Bulldozers and lightning bolts
In his blog post "What Mob Programming is Bad At", Hillel Wayne discusses the practice of mob programming.1 Although he is generally in favour of the practice, his article focuses on types of work for which he thinks mob programming is not a good fit.
Wayne compares mob programming to the way a bulldozer moves. The practice of mob programming is likely to yield code that has "a lot of weight" behind it; code that is in some sense "better" than code written by a single engineer. Yet it does so in a way that makes it hard to change direction. This makes mob programming useful if you have a relatively clear idea of direction, but less so if the correct direction is still unclear.
He opposes this to the movement of a lightning bolt: "constantly changing direction, with dead ends branching off like streamers". In engineering terms, this is similar to writing a lot of "deep" code and throwing it all away until you find the branch that works. This type of engineering works well when the direction is ambiguous; when much of the code you write will be exploratory and experimental. In Wayne's experience, this is easier to do alone than in a mob setting.
Collective courage
I found Wayne's observations interesting mostly because my experience of mob programming has been different.2
Mob programming has enabled me and the teams I've worked in to be more experimental than we could when working solo. Unlike Wayne, I have not felt that meandering and exploratory coding was harder, or that there was an impediment to throwing code away or doing large-scale refactors. Quite the opposite: most drastic changes of direction in codebases that I have worked on have come from mob programming sessions where we jointly felt that something was off.
I suspect that for me this has been the case because my fellow engineers and I felt more empowered to make bold decisions as a mob than as individual engineers.
In a mob setting, when we realised that a new feature was awkward to implement due to the existing architecture of our codebase, it was easier to ask: how can we design this differently? And it was easier to follow through after formulating an answer to that question. We did not need to talk to product managers to ask for permission. Neither did we have to write up an RFC to propose a wholesale change to fellow engineers. No individual engineer had to justify a delay in "feature delivery" at stand-up, where some stakeholder would ask for a revised estimate, piling on pressure to forego or speed up the refactor.

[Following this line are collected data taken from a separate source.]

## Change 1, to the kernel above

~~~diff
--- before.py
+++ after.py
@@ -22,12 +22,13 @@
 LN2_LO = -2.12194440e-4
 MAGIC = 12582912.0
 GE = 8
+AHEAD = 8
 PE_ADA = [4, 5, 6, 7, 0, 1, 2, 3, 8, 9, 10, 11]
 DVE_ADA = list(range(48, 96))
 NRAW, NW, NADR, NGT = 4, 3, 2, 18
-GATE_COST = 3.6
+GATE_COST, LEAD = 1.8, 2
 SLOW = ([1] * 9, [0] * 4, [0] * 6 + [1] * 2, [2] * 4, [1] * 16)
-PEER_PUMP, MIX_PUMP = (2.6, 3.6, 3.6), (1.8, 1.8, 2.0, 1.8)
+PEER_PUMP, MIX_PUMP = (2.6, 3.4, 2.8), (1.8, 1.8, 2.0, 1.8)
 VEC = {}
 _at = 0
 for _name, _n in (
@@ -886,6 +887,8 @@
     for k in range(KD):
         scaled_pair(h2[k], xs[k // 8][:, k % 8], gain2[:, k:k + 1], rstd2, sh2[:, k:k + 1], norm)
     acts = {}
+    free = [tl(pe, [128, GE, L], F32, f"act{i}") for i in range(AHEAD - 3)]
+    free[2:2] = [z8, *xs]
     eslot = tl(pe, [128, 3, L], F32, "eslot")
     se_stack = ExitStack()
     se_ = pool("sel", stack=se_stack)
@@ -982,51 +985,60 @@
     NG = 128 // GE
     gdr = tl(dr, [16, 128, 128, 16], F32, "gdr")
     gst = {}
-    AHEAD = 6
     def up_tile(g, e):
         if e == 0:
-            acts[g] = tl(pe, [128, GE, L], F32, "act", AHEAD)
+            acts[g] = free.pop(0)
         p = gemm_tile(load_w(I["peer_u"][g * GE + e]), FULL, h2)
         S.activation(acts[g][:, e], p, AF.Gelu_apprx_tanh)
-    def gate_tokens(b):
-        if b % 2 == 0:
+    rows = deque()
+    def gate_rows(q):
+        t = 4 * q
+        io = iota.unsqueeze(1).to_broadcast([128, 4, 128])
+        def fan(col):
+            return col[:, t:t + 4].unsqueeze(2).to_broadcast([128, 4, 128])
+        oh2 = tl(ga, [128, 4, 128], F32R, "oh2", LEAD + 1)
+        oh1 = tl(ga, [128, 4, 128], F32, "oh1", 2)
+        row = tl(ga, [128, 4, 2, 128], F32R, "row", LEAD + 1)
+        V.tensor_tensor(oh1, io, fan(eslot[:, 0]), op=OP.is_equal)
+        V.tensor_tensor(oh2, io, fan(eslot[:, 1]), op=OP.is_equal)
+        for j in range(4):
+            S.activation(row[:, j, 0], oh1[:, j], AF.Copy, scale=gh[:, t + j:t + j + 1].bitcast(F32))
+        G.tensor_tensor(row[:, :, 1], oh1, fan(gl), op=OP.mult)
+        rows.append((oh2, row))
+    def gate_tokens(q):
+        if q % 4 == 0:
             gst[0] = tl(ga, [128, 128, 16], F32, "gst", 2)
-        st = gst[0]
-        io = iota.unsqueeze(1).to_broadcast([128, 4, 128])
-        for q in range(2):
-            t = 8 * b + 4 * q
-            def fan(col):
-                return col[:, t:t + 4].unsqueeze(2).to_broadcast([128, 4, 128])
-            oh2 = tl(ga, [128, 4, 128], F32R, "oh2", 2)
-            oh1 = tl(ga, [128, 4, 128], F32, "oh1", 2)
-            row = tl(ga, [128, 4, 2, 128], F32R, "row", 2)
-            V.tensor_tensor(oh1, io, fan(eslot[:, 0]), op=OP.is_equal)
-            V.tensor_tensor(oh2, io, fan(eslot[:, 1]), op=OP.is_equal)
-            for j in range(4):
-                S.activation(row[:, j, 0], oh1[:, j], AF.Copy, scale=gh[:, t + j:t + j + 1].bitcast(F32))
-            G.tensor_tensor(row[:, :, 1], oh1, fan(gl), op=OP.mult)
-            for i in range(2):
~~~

Knowing this made us braver. It empowered us to listen to our collective programmer spidey sense and pursue our evolving understanding of our domain, knowing that the cost of change was low. Following a thread and realising that it led nowhere, and then throwing away the code, felt like much less of a big deal in the safety and collective responsibility of a mob setting than it would have had it been an individual engineer who did so. The courage to pursue significant architectural changes knowing that the attempt might fail is something I try to instill in the teams that I work in. And in my experience, mob programming has been a significant enabling factor for doing so.
Collective meanderings
But it is not just the element of collective courage that I have experienced as helpful in mob-baed exploratory programming. I also feel that our lightning-bolt-style engineering has been more effective in a mob setting. Having others explore with me reduces the risk of getting stuck in a rabbit hole; we can dig each other out. It also means that we have more pairs of eyes that can spot a promising avenue and convince the others to pursue it.
Most of the architectural "breakthroughs" I have had, have been when within a mob setting we realised that something didn't feel right and we sat down together to re-model our domain and re-think our decision decisions to see where they might be less than optimal. The variety of perspective that we brought to the problem, and having to articulate our diverging intuitions, meant that we ended up with better models.
In closing
I think our experience of mob programming and exploratory programming depends on myriad factors. One of the most important of those is the psychological safety you feel in your pair or mob setting. For me, it was this psychological safety that felt empowering rather than limiting when doing exploratory work. It made me pursue things that as an individual developer working on a ticket I probably would have decided was not worth the risk. But this mental calculus could well have been different in other organisations and engineering cultures.
I also want to agree with one important point that Wayne makes. He calls out that proponents of mob programming are often quite evangelical; they are unwilling to see any downsides of the practice and and chalk any criticism of the practice up to simply not having the right culture. I think this is a blinkered view and stifles debate. Mobbing is a tool, not a religion. It will work for some people in some cases, but it is not a silver bullet. I can think of many downsides myself (not least that it is exhausting, as Wayne also mentions). But for me, the difficulty of writing exploratory code or doing deep refactors is not one of them
1 Hillel Wayne - What Mob Programming is Bad At
2 Now, I know full well that these are preferences, not truths. None of this is meant to contradict Wayne's experience or to invalidate it. I simply want to explore a different perspective.